GIACOMO LEOPARDI E O SUAVE DESPRENDIMENTO DO INFINITO
José António Gonçalves
aproveitemos a pedra solitária à beira do caminho
e sentemo-nos, Leopardi, para descansar do esforço
da jornada que nos traz de Recanati para o mundo
onde Dante e Petrarca aprenderam a construir torres de marfim
e a pesquisar o odor da espuma solta pelo mar profundo
à distância, Roma e Florença empurram-nos, cândidas,
para o Sol atravessando os campos e beijando os pássaros
enquanto pensamos em flores, na lua e no compasso íntimo
das mais distintas estações, para esquecermos o frio do Inverno
de Milão, a riqueza recusada e a quentura breve do inferno
agora já não há remédio, os livros ilustram a casa
abandonada, as palavras ecoam um pouco por toda a parte
e a fuga aos muros sanguíneos revela-se impraticável.

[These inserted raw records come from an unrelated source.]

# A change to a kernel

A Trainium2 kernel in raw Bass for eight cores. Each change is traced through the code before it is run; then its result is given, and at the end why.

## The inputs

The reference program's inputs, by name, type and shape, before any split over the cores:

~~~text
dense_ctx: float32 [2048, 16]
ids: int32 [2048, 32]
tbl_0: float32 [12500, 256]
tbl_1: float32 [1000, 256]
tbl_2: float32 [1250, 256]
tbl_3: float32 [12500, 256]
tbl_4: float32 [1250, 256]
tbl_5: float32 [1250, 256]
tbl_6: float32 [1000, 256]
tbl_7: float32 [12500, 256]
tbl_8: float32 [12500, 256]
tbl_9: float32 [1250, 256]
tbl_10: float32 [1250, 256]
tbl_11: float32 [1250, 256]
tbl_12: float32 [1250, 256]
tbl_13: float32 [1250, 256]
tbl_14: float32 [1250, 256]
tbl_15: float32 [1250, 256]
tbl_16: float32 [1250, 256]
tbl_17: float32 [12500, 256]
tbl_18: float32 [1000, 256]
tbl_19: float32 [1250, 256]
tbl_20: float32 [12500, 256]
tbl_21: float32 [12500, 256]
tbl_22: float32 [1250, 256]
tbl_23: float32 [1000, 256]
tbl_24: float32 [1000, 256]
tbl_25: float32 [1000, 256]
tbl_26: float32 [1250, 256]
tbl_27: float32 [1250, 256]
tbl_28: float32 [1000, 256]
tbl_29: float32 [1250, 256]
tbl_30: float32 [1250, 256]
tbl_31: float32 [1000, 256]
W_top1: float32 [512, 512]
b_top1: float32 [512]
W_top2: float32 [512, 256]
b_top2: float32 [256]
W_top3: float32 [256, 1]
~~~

regressemos então aos jardins do berço paterno, carregando o dia
em que foi possível saltar célere a cerca que por lá havia
não vale a pena dar importância à brancura iluminada do claustro
nem ao deus que não se recolhe à mesa dos homens
embriagado pelo seu acostumado ruidoso silêncio divino
como ave imponente percorrendo os céus com as suas asas
na serena reivindicação de absoluto dono do tempo e do destino
a tabuleta indica certeira para Pisa, como uma seta contratada
para se centrar no alvo, no coração onde a humanidade dança
e desconhece o sabor do orvalho em Nápoles, o verde calmo
das encostas, a doçura da brisa outonal, a cor do casario,
a conjugação do amor com a poesia ou da chuva com o estio
a viagem aponta para o que mora onde há lugar,
o resíduo de um lapso branco numa folha de papel
ou o viver atormentado nas vigílias claras de uma cama dura
sem que valha alguma coisa a carne fraca, a angústia, o sono,
a dor flagelada nos ossos, a fome trocada pela magia da literatura
a terra fica por debaixo dos pés e cheira ao pudor dos dilúvios
espera o momento de renascer na água e abraça todos os ventos
é cega como os olhos que leram muito nas noites húmidas e eternas
e sorri para os que a amam, alimentando as suas almas transparentes
com o pão de trigo fermentado no suor de povos enxutos de rezas
vem por aqui, persegue a marca das poeiras, pressente a erva
morta de uma nova estrada. recorda como Stendhal ao longe não aguarda
por vozes distantes de outras cidades, preenchendo devagar as tardes
com o rumor dos teus Cantos, divertido com o perfume dos trovadores
e derramando os teus versos como vinho na cabeça de sábios viticultores
a carga é pesada, chama Ranieri, Silvia, Fanny Tozzeti,
uma aleluia apaixonada, um ou dois padres jesuítas, um tratado
de filosofia, uma citação com sentido, um ensaio de filologia,
a oração junto ao túmulo de Tasso, o pó das antigas bibliotecas
e vamos dormir, quietos e puros, como só dormem os poetas
assim, cá estamos Leopardi, noutro areal, despido de barcos,
traçando rotas em mapas escondendo a morte, a loucura,
a alegria, o vácuo das manhãs, a juventude e o seu suave desprendimento,
como se um lençol cobrisse o que não é preciso ser dito
e mostrasse o teu rosto espelhado nas sombras do infinito
José António Gonçalves
(in "Giacomo Leopardi e o suave desprendimento do infinito", Poesia, Madeira, 1999).